INSTRUCTIONS FOR THE TASK »
The answer must be a bare number: the count of lines below that contain "were".

====

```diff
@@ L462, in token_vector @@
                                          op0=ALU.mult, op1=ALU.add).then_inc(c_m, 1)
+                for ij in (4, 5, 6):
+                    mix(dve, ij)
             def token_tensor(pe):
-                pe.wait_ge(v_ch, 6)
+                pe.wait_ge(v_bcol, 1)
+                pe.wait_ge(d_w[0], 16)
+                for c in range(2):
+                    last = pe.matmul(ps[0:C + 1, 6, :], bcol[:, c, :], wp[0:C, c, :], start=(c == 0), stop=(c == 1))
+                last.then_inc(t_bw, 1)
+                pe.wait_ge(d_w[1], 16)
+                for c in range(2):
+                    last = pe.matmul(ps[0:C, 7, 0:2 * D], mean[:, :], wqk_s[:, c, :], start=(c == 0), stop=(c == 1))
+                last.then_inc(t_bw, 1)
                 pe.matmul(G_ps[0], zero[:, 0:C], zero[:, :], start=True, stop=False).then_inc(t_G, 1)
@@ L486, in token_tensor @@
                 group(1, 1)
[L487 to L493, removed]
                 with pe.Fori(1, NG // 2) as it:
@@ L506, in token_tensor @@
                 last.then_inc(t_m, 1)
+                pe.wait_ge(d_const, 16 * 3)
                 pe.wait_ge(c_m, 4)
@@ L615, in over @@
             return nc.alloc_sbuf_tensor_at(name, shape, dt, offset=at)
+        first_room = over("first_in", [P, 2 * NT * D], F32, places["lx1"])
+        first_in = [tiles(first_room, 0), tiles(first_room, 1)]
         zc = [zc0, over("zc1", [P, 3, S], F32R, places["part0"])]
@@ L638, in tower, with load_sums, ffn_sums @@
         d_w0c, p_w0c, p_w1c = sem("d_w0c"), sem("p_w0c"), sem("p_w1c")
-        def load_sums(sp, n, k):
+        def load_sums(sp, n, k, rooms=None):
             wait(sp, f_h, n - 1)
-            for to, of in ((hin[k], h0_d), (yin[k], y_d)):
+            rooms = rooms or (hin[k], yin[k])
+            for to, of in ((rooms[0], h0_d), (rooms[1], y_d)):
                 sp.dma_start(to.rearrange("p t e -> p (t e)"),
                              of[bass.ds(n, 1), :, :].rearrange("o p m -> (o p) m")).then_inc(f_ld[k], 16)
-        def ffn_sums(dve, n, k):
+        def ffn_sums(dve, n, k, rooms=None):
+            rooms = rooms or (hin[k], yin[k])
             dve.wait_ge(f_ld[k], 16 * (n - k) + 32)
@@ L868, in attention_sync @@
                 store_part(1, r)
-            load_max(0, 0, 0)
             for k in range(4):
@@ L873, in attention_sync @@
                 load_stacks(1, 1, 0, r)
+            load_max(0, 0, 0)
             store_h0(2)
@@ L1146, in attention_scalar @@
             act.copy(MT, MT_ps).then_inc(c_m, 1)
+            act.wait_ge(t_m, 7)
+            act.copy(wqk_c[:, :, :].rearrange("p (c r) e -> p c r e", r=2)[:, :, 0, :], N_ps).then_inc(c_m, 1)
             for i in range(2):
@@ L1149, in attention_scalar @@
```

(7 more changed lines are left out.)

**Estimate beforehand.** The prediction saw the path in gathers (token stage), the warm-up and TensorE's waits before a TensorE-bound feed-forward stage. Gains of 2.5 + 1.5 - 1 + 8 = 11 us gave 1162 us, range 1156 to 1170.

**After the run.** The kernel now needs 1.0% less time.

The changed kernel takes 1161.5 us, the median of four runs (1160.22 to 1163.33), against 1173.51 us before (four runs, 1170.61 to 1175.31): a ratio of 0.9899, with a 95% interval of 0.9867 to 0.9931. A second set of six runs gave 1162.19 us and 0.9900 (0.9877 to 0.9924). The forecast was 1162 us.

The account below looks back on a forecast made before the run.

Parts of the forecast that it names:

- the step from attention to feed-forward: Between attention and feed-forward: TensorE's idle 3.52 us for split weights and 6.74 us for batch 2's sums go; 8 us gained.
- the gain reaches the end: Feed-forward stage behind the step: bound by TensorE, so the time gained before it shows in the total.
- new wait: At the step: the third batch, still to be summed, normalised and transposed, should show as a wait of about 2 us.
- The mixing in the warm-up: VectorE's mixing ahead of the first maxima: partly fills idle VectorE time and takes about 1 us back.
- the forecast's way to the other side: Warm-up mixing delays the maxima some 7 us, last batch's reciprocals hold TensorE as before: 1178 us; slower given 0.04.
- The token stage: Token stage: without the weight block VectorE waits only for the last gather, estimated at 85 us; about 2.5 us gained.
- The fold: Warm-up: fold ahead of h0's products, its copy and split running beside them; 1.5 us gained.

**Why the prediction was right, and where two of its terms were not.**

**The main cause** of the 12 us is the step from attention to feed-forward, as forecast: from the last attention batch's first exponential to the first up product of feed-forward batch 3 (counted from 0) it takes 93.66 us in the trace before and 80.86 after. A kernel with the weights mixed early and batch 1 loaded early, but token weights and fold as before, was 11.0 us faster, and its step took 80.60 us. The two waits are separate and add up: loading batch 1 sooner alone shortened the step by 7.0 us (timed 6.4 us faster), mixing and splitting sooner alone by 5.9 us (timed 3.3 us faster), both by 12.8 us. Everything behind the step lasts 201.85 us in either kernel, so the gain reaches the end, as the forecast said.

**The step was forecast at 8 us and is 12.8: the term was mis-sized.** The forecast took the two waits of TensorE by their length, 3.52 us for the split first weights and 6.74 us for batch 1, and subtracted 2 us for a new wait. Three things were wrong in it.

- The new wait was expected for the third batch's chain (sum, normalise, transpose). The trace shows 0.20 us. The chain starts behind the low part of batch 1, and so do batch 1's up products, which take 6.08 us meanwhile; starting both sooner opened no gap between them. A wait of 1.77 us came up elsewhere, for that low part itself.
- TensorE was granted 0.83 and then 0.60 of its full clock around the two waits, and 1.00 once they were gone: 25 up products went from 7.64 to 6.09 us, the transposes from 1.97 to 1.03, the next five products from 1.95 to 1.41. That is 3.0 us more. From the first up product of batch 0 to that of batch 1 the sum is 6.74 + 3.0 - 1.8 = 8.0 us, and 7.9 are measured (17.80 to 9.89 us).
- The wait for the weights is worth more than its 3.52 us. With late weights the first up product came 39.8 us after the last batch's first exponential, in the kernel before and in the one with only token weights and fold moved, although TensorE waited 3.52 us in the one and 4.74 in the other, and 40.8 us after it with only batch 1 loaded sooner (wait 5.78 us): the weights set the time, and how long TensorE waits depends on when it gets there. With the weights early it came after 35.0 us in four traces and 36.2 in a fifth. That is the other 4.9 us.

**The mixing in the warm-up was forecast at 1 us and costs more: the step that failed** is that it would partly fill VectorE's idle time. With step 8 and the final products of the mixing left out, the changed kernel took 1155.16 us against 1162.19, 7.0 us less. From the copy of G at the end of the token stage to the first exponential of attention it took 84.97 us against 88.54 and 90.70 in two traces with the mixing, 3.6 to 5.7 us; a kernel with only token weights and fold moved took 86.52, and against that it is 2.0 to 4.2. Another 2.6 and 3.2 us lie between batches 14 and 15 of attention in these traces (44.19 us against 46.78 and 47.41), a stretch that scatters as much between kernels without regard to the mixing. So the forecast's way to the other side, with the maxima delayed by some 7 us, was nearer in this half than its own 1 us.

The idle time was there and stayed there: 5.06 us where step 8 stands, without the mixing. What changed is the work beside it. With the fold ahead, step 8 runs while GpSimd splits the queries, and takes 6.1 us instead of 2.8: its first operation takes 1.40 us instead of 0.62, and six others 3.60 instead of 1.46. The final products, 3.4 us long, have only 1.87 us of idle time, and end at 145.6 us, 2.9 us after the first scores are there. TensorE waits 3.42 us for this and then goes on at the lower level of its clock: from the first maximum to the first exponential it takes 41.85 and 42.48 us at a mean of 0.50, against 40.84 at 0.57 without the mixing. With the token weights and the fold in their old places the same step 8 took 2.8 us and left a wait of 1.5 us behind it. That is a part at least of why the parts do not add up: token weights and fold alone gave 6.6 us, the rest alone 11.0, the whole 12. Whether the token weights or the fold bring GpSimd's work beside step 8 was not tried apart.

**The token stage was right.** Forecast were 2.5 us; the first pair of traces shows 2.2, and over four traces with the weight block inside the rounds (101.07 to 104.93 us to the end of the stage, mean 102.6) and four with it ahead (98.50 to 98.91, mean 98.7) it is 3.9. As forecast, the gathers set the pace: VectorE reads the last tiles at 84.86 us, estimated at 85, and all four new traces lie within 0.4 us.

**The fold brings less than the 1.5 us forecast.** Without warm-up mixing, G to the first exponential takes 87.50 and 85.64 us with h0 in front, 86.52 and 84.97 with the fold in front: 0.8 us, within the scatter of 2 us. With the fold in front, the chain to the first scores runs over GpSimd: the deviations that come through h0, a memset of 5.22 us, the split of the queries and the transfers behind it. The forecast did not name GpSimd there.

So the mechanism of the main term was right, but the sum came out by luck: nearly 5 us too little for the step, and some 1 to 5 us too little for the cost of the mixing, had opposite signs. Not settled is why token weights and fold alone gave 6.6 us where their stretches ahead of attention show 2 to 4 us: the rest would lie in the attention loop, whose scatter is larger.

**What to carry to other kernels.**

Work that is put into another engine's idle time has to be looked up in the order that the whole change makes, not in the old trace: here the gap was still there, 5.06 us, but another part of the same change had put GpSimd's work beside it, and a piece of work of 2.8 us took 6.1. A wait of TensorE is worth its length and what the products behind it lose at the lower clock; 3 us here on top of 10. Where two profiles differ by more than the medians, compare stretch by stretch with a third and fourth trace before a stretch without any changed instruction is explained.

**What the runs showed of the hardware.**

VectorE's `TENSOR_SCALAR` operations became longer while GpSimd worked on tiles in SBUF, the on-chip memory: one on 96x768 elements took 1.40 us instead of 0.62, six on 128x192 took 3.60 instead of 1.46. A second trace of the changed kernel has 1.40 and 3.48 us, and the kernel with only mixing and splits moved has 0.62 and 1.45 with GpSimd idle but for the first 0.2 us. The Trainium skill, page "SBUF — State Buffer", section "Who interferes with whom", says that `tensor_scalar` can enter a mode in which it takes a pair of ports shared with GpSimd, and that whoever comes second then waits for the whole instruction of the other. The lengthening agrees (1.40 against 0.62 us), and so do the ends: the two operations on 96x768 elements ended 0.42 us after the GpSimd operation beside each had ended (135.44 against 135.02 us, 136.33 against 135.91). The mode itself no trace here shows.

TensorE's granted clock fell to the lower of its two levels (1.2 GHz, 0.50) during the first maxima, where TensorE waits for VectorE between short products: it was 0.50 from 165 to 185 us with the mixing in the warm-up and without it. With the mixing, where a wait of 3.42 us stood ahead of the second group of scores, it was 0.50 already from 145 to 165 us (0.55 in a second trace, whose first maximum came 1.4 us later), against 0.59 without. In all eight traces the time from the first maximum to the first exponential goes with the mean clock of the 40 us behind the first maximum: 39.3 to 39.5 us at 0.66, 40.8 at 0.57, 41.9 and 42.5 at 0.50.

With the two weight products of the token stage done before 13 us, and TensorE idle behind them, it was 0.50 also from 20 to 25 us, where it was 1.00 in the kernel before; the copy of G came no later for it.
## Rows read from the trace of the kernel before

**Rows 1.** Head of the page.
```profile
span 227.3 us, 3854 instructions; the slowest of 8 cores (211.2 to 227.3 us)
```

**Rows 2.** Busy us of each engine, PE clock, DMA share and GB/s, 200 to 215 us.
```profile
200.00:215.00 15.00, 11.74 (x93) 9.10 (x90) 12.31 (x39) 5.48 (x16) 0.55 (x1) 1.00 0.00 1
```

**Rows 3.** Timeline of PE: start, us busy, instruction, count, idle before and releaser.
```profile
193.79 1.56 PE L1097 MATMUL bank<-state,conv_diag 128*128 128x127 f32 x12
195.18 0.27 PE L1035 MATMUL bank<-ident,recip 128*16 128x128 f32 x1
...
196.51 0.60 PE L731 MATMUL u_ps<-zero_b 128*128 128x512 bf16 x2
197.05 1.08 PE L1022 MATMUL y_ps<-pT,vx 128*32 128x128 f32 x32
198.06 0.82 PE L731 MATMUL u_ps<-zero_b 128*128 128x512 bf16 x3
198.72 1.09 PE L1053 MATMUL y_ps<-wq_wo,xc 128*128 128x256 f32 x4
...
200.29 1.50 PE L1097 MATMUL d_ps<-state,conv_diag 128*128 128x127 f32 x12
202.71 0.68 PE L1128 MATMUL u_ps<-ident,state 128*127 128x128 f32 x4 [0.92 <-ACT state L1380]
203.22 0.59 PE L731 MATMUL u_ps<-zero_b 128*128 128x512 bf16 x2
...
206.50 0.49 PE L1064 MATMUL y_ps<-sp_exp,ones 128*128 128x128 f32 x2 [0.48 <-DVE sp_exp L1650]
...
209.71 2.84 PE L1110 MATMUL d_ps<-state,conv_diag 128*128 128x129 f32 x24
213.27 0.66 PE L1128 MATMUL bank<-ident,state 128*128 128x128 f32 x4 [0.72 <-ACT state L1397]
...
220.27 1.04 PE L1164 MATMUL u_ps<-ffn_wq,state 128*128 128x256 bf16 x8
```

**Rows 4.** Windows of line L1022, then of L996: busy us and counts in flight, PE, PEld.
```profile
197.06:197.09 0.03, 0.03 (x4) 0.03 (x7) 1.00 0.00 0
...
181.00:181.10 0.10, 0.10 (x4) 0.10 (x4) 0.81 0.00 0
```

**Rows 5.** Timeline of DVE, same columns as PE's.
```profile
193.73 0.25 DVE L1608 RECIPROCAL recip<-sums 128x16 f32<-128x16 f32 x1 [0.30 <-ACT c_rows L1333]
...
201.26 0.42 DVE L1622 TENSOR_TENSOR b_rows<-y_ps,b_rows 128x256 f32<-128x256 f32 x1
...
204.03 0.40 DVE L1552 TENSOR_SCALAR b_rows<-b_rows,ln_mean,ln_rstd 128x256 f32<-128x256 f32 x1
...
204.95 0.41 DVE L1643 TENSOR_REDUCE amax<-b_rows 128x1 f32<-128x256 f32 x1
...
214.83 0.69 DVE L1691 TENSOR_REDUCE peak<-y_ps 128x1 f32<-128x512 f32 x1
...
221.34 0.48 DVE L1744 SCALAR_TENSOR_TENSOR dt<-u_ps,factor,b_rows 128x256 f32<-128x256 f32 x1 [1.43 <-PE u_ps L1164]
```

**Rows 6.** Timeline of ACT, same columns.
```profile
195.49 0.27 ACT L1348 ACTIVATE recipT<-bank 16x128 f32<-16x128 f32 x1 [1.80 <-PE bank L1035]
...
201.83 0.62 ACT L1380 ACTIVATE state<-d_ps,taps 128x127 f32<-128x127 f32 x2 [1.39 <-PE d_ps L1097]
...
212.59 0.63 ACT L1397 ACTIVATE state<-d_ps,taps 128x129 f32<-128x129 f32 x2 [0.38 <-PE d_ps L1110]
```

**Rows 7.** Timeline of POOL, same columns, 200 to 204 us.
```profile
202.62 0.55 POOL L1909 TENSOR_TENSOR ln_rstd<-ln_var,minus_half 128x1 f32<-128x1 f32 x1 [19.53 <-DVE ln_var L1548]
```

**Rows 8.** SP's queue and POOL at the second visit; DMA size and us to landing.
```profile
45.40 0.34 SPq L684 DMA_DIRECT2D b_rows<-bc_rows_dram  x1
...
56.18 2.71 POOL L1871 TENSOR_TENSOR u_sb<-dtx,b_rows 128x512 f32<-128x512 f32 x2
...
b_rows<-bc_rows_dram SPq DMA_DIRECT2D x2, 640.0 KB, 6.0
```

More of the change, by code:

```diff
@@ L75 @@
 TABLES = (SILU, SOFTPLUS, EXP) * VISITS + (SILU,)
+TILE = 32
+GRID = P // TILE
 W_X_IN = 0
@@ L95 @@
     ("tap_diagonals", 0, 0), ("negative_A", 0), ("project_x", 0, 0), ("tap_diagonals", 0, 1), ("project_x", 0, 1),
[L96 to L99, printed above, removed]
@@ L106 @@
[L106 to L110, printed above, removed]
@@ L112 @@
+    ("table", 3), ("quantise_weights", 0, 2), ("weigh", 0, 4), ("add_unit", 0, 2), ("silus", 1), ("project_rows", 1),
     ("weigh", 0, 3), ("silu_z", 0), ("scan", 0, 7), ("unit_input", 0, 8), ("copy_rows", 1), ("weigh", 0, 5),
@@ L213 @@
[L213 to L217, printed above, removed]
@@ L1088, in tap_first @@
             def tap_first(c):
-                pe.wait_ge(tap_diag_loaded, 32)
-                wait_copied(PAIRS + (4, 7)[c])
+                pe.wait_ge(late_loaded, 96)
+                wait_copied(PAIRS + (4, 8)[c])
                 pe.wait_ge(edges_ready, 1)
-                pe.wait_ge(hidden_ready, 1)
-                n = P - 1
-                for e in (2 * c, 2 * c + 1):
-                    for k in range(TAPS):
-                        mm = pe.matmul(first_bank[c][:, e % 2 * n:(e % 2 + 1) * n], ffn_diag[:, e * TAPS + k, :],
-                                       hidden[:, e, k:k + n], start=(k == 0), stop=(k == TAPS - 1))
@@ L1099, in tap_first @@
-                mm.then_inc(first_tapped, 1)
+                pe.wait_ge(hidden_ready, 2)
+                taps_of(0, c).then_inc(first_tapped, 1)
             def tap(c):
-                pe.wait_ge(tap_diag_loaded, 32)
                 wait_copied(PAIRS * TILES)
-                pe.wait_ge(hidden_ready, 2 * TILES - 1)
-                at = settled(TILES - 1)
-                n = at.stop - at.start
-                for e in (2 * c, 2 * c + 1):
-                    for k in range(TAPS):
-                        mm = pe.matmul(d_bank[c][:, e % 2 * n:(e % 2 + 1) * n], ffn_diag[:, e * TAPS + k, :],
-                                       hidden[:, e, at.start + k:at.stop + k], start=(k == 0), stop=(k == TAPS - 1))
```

====

SOLUTION TO THE PROBLEM »
4